As far as I understand, the IoU is computed by taking the correct ground truth category and comparing it to the submitted prediction (the top one), and then precision and recall are computed using true positives, false positives and false negatives (where an IoU of 0.5 is the cutoff for a correct prediction). So using these calculations, it shouldn’t matter what the confidence score is (because only the prediction category for each pixel gets compared with the ground truth category)? Or did I perhaps miss something? Is the confidence score maybe used to weigh the results or something along those lines?

@simon_mezgec completely agree with your point. By reading the link above, I also understand the segmentation is to be provided in poly format and bbox as [X, Y, W, H] but clarification in this kind of things would be very useful @shivam .

We use the official cocoeval for evaluation, the code for it is available at: https://github.com/cocodataset/cocoapi/blob/master/PythonAPI/pycocotools/cocoeval.py
There you can search for ‘score’ key and check how it is being used for evaluation purposes,
If you observe though scores are not used in the calculation formulae but it’s used for the purpose of sorting.

2 Likes

@nikhil_rayaprolu - thanks for the answer! Interesting, so the ‘score’ field is used only to sort the predictions by their confidence.

The way I do the classification requires the annotations to be in a pixel map format (so an image where each pixel’s value is a numerical value, corresponding to a food category). This means two things:

  1. For the ground truth, I convert the annotations to label images where I have only one “prediction” per pixel. So there’s no ‘score’ field left there.
  2. Similarly, the output of my model is a label image, where each pixel is labelled with the food category with the top confidence. Since I disregard all the lower-confidence predictions, I’m again left with only one prediction per pixel - no ‘score’ field here either.
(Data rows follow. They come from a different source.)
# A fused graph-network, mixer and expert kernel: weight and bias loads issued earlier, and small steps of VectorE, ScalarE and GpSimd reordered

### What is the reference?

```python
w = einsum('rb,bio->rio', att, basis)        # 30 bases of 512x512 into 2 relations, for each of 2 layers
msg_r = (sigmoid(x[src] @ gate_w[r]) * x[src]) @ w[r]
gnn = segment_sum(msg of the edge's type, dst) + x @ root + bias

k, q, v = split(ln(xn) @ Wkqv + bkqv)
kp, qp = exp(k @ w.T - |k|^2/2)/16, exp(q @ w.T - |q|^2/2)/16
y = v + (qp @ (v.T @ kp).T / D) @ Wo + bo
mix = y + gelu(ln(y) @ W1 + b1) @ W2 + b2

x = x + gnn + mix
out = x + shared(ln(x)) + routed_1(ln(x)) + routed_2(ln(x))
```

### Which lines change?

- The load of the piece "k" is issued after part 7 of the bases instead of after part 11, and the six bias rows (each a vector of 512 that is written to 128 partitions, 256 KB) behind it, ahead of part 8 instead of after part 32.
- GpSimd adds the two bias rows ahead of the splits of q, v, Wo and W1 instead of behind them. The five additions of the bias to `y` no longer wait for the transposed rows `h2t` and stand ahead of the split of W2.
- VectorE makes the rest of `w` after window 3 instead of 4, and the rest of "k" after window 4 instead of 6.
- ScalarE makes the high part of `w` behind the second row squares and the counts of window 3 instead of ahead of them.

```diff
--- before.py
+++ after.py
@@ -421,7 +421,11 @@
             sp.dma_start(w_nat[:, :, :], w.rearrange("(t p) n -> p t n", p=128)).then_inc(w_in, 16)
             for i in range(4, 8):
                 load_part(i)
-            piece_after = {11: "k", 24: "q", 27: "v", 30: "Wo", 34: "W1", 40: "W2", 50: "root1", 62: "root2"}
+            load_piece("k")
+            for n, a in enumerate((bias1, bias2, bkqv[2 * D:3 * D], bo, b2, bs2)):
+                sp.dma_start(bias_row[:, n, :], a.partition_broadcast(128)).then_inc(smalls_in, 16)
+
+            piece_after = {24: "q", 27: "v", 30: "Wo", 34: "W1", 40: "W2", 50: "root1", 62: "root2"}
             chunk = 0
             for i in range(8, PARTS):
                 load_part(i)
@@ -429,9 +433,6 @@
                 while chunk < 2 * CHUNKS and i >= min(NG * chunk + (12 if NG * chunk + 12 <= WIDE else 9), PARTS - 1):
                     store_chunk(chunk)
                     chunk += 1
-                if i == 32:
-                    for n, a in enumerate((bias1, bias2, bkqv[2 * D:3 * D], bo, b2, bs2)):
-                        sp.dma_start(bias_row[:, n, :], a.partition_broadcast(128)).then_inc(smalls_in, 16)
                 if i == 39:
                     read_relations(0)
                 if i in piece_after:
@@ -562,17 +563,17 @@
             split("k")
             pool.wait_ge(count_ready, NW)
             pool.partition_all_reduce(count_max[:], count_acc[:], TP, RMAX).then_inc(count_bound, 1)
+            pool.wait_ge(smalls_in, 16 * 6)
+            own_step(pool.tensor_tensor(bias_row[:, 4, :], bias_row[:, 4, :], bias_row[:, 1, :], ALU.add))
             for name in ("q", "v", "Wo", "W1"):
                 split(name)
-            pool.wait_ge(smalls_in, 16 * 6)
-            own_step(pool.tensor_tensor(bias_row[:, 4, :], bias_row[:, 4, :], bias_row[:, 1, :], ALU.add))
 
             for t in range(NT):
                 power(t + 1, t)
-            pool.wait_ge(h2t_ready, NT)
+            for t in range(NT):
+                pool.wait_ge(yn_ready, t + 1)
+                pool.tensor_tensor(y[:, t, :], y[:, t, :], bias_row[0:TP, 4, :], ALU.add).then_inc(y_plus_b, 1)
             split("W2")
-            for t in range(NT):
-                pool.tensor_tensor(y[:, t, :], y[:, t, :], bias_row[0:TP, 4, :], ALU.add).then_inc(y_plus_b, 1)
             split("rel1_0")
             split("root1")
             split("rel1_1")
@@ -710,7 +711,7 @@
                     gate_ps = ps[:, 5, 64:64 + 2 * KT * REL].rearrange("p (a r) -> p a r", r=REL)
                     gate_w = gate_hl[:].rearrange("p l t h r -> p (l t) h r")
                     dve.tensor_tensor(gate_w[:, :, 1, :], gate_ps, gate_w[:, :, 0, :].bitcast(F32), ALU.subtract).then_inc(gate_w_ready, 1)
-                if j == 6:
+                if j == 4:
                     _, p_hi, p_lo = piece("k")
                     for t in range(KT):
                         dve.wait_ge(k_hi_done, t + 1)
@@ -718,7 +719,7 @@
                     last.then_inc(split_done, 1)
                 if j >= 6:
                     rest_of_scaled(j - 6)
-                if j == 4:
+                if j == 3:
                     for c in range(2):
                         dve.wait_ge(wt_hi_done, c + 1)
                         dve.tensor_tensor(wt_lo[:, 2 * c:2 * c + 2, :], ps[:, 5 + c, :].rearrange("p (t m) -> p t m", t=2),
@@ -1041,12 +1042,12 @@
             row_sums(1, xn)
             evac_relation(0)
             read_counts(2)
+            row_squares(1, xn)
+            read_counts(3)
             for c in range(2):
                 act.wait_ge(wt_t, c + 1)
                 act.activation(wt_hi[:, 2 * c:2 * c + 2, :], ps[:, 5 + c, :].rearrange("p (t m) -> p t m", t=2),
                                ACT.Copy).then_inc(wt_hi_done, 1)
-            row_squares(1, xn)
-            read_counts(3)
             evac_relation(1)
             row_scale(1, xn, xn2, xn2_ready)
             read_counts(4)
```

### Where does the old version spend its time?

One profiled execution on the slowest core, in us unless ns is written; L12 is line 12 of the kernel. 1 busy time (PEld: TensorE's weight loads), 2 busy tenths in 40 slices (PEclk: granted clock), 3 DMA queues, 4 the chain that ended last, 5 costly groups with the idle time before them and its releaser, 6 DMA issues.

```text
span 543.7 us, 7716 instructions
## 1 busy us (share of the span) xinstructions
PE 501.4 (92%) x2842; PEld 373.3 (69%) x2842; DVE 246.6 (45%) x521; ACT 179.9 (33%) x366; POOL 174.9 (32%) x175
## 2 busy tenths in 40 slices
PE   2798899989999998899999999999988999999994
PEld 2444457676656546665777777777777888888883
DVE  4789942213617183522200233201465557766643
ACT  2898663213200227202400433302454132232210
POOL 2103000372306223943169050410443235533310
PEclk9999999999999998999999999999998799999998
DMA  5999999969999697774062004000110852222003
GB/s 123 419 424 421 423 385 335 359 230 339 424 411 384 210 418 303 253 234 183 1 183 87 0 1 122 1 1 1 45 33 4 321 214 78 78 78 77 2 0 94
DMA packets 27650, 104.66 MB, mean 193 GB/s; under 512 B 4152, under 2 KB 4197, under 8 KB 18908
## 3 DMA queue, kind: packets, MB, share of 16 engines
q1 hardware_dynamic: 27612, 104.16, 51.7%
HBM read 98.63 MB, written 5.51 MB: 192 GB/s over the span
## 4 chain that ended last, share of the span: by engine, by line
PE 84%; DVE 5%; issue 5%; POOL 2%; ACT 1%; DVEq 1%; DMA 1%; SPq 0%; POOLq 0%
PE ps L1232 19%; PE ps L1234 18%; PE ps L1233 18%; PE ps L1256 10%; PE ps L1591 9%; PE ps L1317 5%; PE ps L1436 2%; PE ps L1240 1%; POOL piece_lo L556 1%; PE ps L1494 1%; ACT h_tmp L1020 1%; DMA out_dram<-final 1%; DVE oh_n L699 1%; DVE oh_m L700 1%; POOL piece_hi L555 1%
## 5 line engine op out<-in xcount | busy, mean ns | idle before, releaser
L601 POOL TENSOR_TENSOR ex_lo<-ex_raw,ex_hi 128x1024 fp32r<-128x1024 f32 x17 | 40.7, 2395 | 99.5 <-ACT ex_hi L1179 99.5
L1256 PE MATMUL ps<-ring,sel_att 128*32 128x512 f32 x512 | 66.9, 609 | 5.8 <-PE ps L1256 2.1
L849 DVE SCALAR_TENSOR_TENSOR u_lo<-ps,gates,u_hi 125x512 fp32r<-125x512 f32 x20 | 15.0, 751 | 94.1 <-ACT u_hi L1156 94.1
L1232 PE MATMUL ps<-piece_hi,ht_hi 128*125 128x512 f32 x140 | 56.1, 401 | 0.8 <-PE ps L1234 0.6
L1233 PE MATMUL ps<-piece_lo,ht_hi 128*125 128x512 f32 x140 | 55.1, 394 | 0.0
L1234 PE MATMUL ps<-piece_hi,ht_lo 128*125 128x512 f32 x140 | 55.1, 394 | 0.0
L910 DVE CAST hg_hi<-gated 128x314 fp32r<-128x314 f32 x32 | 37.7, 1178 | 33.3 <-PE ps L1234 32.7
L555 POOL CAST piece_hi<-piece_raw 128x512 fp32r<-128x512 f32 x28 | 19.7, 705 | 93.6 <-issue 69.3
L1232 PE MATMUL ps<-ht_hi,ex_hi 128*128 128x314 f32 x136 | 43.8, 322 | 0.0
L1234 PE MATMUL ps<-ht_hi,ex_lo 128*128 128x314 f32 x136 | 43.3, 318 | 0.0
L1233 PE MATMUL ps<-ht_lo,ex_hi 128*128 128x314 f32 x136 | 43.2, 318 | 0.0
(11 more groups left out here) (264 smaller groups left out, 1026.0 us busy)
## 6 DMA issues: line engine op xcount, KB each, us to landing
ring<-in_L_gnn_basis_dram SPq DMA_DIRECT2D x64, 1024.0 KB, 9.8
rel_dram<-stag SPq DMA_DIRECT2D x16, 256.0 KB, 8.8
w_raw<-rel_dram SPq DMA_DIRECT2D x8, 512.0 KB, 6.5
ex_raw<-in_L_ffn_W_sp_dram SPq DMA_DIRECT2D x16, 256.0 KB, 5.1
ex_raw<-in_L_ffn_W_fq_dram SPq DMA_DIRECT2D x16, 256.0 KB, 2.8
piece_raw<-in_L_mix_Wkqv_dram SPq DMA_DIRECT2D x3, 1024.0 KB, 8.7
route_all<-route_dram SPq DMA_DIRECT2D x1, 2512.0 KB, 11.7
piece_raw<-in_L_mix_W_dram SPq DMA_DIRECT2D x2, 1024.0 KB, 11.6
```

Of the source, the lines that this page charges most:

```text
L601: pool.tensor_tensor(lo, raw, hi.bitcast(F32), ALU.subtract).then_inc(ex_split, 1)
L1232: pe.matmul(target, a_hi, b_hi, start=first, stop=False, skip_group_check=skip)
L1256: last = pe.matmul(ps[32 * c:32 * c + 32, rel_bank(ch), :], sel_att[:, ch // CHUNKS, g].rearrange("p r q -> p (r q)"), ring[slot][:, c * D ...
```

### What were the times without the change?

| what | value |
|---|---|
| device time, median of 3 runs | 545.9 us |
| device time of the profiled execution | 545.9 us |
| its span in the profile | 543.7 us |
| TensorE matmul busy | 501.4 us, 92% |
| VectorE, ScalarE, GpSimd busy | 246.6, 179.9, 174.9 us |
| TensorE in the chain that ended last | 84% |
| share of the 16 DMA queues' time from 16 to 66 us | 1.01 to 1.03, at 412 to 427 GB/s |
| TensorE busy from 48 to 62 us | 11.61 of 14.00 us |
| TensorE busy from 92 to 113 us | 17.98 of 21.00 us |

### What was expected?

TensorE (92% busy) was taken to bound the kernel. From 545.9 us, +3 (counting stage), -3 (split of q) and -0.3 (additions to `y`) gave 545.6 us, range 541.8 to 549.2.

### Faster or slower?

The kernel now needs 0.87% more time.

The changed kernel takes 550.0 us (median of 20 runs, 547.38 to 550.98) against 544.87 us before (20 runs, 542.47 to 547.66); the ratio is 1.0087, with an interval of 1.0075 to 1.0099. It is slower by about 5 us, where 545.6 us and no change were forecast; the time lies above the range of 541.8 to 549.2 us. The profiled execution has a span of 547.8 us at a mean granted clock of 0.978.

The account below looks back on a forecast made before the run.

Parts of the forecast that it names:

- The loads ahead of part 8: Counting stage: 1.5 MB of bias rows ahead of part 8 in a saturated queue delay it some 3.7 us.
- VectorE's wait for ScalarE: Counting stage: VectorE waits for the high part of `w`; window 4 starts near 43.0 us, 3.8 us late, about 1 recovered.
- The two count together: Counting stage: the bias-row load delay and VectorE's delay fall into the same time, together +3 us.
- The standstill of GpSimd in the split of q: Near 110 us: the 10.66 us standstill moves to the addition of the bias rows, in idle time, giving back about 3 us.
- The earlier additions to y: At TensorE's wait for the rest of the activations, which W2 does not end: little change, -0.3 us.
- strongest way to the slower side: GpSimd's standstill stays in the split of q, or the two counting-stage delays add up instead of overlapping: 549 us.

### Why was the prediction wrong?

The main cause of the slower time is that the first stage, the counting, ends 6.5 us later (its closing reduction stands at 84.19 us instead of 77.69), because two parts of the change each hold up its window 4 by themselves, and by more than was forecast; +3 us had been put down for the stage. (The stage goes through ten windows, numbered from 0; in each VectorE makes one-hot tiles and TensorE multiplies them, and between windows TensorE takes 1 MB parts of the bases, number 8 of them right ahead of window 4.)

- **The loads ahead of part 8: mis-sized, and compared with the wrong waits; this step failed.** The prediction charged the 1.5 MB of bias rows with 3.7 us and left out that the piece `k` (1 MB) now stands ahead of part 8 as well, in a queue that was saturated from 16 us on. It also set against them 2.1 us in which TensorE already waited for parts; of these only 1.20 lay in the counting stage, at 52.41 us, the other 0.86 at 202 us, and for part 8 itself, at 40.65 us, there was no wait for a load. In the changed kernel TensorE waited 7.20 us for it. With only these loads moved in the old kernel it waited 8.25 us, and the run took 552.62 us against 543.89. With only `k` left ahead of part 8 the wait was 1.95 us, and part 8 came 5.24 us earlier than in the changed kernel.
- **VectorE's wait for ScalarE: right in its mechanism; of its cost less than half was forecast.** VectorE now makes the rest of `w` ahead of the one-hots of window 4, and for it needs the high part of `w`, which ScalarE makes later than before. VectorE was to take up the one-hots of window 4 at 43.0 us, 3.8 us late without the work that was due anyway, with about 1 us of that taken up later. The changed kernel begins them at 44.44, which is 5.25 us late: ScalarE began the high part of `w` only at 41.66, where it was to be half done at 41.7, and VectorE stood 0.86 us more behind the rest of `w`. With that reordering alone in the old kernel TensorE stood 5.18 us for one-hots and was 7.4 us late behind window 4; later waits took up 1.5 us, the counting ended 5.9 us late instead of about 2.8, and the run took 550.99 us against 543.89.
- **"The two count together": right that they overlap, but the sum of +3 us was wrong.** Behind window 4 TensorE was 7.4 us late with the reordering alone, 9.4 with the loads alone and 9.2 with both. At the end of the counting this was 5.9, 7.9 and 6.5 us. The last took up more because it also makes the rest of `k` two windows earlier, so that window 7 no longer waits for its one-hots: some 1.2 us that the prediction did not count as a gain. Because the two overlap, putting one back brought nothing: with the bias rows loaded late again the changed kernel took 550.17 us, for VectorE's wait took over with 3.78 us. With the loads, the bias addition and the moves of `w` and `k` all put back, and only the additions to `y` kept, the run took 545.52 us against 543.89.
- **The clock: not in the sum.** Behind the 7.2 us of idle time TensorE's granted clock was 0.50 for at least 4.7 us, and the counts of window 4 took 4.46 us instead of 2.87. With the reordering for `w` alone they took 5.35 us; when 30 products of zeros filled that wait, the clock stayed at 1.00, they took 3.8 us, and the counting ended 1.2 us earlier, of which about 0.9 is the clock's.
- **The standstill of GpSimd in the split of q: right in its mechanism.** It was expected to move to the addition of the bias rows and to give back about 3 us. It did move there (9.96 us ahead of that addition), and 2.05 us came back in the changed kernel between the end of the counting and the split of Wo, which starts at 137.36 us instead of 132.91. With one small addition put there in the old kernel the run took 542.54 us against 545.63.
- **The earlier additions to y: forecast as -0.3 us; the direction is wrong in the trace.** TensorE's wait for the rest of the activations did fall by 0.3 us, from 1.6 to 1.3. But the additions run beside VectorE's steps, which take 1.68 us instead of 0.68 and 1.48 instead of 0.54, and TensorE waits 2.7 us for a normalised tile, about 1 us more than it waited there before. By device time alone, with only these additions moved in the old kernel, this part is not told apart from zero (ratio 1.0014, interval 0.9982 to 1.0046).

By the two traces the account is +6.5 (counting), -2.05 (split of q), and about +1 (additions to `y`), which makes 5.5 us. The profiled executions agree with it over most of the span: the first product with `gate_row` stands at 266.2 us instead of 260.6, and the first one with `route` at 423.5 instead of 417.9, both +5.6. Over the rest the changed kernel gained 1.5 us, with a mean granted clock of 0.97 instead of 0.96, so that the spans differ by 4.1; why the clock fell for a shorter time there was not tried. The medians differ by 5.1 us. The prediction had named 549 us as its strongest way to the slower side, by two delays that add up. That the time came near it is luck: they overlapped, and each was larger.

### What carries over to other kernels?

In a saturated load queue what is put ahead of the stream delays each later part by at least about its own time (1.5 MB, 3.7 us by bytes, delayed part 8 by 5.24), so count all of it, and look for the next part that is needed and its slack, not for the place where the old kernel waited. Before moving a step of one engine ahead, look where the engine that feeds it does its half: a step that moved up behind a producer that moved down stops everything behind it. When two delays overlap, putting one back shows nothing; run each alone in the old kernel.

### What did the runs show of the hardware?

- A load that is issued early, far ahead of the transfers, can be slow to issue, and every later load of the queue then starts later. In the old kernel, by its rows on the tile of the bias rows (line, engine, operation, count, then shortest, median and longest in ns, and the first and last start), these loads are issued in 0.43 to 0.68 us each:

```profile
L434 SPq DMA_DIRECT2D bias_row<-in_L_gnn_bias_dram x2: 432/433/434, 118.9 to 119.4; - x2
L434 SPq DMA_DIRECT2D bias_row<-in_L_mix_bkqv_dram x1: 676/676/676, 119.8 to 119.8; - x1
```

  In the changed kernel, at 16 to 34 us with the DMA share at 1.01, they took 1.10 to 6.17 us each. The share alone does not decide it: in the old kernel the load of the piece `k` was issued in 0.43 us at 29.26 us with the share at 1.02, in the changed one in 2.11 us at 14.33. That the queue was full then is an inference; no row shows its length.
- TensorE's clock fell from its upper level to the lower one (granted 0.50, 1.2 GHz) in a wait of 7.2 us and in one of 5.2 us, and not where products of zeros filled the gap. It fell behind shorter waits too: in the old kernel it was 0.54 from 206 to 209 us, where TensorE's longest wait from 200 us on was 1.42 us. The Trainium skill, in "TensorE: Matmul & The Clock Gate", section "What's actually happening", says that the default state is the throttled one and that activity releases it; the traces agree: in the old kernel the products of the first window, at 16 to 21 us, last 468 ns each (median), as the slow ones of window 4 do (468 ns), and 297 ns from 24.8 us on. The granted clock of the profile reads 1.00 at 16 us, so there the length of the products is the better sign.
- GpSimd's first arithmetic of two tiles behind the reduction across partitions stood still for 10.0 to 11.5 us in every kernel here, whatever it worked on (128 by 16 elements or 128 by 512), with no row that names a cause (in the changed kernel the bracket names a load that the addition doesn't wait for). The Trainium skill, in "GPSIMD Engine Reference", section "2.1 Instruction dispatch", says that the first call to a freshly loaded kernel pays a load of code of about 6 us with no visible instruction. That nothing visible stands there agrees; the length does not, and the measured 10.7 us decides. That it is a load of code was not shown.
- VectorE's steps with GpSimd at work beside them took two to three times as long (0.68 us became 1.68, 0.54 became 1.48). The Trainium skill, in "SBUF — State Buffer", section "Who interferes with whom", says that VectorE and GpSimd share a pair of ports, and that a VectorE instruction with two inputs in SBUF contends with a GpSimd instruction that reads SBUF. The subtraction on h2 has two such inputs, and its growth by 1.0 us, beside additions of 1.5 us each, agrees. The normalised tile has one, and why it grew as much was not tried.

So in my case, would it make sense if I would just assign a 1 to the ‘score’ field, since it’s used only to sort the predictions? Would the fact that I’m not saving lower-confidence predictions in any way make me lose accuracy (precision or recall)?

Sorry for the confusion - I just want to make sure I’m doing this properly. :slight_smile:

Just a quick FYI - I’m currently using another approach (started off with the MMDetection baseline submission and modified it), so this is no longer needed.